Directions for this task |
Write out the records below once more, exactly as they stand.

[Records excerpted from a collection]
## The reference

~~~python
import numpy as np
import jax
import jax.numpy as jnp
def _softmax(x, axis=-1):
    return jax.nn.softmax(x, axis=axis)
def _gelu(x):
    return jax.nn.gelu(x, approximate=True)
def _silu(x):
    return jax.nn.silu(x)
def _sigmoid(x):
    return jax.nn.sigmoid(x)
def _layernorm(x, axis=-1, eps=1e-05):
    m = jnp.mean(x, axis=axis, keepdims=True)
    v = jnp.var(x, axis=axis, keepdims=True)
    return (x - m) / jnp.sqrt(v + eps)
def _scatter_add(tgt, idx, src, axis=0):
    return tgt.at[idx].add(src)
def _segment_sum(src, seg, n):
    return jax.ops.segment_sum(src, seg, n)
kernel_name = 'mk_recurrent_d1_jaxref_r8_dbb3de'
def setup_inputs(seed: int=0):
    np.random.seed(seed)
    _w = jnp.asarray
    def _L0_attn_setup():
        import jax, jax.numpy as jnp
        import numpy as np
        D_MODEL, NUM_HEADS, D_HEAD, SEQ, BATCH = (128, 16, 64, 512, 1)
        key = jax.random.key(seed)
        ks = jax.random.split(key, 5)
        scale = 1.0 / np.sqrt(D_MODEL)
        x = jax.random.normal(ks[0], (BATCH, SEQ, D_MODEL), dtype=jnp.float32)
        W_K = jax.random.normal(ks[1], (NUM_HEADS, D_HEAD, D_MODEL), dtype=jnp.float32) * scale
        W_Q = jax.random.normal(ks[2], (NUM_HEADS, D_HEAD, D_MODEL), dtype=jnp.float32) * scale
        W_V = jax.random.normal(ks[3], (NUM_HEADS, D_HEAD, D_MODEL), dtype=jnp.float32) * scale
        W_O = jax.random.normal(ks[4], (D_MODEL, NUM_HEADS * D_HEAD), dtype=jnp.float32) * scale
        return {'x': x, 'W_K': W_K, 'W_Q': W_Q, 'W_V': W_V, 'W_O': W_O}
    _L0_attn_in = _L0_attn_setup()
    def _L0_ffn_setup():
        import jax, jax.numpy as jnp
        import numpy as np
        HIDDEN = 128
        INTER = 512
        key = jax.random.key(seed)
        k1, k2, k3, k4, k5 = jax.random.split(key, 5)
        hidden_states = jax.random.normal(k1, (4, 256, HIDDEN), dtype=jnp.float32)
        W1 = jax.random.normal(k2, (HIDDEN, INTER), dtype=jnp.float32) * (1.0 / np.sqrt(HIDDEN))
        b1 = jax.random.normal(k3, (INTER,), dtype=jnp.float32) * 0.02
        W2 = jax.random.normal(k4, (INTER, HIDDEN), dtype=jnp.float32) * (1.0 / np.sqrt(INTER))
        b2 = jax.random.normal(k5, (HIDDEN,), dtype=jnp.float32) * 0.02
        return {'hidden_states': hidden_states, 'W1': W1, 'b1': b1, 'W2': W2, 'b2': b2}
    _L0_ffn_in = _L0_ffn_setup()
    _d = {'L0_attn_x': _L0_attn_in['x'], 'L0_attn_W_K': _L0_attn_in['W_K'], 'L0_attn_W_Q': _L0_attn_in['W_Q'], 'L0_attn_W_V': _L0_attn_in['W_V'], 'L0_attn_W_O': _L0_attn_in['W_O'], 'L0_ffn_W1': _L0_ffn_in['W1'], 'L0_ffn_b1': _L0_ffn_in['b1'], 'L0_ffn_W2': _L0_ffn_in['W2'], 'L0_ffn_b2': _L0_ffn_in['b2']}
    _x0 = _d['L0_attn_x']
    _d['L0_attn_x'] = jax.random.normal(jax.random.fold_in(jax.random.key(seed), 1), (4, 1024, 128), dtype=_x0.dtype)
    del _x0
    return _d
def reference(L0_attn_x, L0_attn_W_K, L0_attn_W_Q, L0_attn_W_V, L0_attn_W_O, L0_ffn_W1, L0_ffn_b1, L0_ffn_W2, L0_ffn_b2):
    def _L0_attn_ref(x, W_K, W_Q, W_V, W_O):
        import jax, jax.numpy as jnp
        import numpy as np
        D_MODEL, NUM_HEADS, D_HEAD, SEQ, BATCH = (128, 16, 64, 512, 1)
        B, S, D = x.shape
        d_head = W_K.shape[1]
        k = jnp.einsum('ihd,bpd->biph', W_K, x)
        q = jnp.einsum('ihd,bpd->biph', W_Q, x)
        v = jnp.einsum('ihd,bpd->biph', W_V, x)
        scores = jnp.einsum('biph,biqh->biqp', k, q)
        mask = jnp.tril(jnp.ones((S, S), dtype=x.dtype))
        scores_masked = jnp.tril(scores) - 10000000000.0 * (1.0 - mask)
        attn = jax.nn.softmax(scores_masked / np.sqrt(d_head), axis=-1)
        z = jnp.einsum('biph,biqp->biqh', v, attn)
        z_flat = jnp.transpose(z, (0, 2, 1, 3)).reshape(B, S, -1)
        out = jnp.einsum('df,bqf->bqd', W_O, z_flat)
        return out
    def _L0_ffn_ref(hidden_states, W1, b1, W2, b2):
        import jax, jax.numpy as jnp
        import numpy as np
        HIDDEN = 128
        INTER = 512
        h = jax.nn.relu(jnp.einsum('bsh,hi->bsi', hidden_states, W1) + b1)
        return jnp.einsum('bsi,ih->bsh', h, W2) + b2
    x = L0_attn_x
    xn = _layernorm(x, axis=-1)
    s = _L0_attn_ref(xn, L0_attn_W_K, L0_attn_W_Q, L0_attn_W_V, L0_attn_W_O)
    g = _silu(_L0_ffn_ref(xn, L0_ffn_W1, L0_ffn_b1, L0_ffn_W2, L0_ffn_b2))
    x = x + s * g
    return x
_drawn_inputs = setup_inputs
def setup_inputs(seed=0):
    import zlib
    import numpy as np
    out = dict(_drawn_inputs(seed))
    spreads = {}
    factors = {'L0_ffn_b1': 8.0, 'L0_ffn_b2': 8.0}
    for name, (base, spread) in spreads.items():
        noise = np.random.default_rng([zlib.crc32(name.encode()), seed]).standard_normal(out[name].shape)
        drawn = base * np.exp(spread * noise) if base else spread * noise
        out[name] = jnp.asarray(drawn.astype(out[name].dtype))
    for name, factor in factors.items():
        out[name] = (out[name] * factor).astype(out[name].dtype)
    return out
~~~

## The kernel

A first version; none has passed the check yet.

Exercise solution |
## The reference

~~~python
import numpy as np
import jax
import jax.numpy as jnp
def _softmax(x, axis=-1):
    return jax.nn.softmax(x, axis=axis)
def _gelu(x):
    return jax.nn.gelu(x, approximate=True)
def _silu(x):
    return jax.nn.silu(x)
def _sigmoid(x):
    return jax.nn.sigmoid(x)
def _layernorm(x, axis=-1, eps=1e-05):
    m = jnp.mean(x, axis=axis, keepdims=True)
    v = jnp.var(x, axis=axis, keepdims=True)
    return (x - m) / jnp.sqrt(v + eps)
def _scatter_add(tgt, idx, src, axis=0):
    return tgt.at[idx].add(src)
def _segment_sum(src, seg, n):
    return jax.ops.segment_sum(src, seg, n)
kernel_name = 'mk_recurrent_d1_jaxref_r8_dbb3de'
def setup_inputs(seed: int=0):
    np.random.seed(seed)
    _w = jnp.asarray
    def _L0_attn_setup():
        import jax, jax.numpy as jnp
        import numpy as np
        D_MODEL, NUM_HEADS, D_HEAD, SEQ, BATCH = (128, 16, 64, 512, 1)
        key = jax.random.key(seed)
        ks = jax.random.split(key, 5)
        scale = 1.0 / np.sqrt(D_MODEL)
        x = jax.random.normal(ks[0], (BATCH, SEQ, D_MODEL), dtype=jnp.float32)
        W_K = jax.random.normal(ks[1], (NUM_HEADS, D_HEAD, D_MODEL), dtype=jnp.float32) * scale
        W_Q = jax.random.normal(ks[2], (NUM_HEADS, D_HEAD, D_MODEL), dtype=jnp.float32) * scale
        W_V = jax.random.normal(ks[3], (NUM_HEADS, D_HEAD, D_MODEL), dtype=jnp.float32) * scale
        W_O = jax.random.normal(ks[4], (D_MODEL, NUM_HEADS * D_HEAD), dtype=jnp.float32) * scale
        return {'x': x, 'W_K': W_K, 'W_Q': W_Q, 'W_V': W_V, 'W_O': W_O}
    _L0_attn_in = _L0_attn_setup()
    def _L0_ffn_setup():
        import jax, jax.numpy as jnp
        import numpy as np
        HIDDEN = 128
        INTER = 512
        key = jax.random.key(seed)
        k1, k2, k3, k4, k5 = jax.random.split(key, 5)
        hidden_states = jax.random.normal(k1, (4, 256, HIDDEN), dtype=jnp.float32)
        W1 = jax.random.normal(k2, (HIDDEN, INTER), dtype=jnp.float32) * (1.0 / np.sqrt(HIDDEN))
        b1 = jax.random.normal(k3, (INTER,), dtype=jnp.float32) * 0.02
        W2 = jax.random.normal(k4, (INTER, HIDDEN), dtype=jnp.float32) * (1.0 / np.sqrt(INTER))
        b2 = jax.random.normal(k5, (HIDDEN,), dtype=jnp.float32) * 0.02
        return {'hidden_states': hidden_states, 'W1': W1, 'b1': b1, 'W2': W2, 'b2': b2}
    _L0_ffn_in = _L0_ffn_setup()
    _d = {'L0_attn_x': _L0_attn_in['x'], 'L0_attn_W_K': _L0_attn_in['W_K'], 'L0_attn_W_Q': _L0_attn_in['W_Q'], 'L0_attn_W_V': _L0_attn_in['W_V'], 'L0_attn_W_O': _L0_attn_in['W_O'], 'L0_ffn_W1': _L0_ffn_in['W1'], 'L0_ffn_b1': _L0_ffn_in['b1'], 'L0_ffn_W2': _L0_ffn_in['W2'], 'L0_ffn_b2': _L0_ffn_in['b2']}
    _x0 = _d['L0_attn_x']
    _d['L0_attn_x'] = jax.random.normal(jax.random.fold_in(jax.random.key(seed), 1), (4, 1024, 128), dtype=_x0.dtype)
    del _x0
    return _d
def reference(L0_attn_x, L0_attn_W_K, L0_attn_W_Q, L0_attn_W_V, L0_attn_W_O, L0_ffn_W1, L0_ffn_b1, L0_ffn_W2, L0_ffn_b2):
    def _L0_attn_ref(x, W_K, W_Q, W_V, W_O):
        import jax, jax.numpy as jnp
        import numpy as np
        D_MODEL, NUM_HEADS, D_HEAD, SEQ, BATCH = (128, 16, 64, 512, 1)
        B, S, D = x.shape
        d_head = W_K.shape[1]
        k = jnp.einsum('ihd,bpd->biph', W_K, x)
        q = jnp.einsum('ihd,bpd->biph', W_Q, x)
        v = jnp.einsum('ihd,bpd->biph', W_V, x)
        scores = jnp.einsum('biph,biqh->biqp', k, q)
        mask = jnp.tril(jnp.ones((S, S), dtype=x.dtype))
        scores_masked = jnp.tril(scores) - 10000000000.0 * (1.0 - mask)
        attn = jax.nn.softmax(scores_masked / np.sqrt(d_head), axis=-1)
        z = jnp.einsum('biph,biqp->biqh', v, attn)
        z_flat = jnp.transpose(z, (0, 2, 1, 3)).reshape(B, S, -1)
        out = jnp.einsum('df,bqf->bqd', W_O, z_flat)
        return out
    def _L0_ffn_ref(hidden_states, W1, b1, W2, b2):
        import jax, jax.numpy as jnp
        import numpy as np
        HIDDEN = 128
        INTER = 512
        h = jax.nn.relu(jnp.einsum('bsh,hi->bsi', hidden_states, W1) + b1)
        return jnp.einsum('bsi,ih->bsh', h, W2) + b2
    x = L0_attn_x
    xn = _layernorm(x, axis=-1)
    s = _L0_attn_ref(xn, L0_attn_W_K, L0_attn_W_Q, L0_attn_W_V, L0_attn_W_O)
    g = _silu(_L0_ffn_ref(xn, L0_ffn_W1, L0_ffn_b1, L0_ffn_W2, L0_ffn_b2))
    x = x + s * g
    return x
_drawn_inputs = setup_inputs
def setup_inputs(seed=0):
    import zlib
    import numpy as np
    out = dict(_drawn_inputs(seed))
    spreads = {}
    factors = {'L0_ffn_b1': 8.0, 'L0_ffn_b2': 8.0}
    for name, (base, spread) in spreads.items():
        noise = np.random.default_rng([zlib.crc32(name.encode()), seed]).standard_normal(out[name].shape)
        drawn = base * np.exp(spread * noise) if base else spread * noise
        out[name] = jnp.asarray(drawn.astype(out[name].dtype))
    for name, factor in factors.items():
        out[name] = (out[name] * factor).astype(out[name].dtype)
    return out
~~~

## The kernel

A first version; none has passed the check yet.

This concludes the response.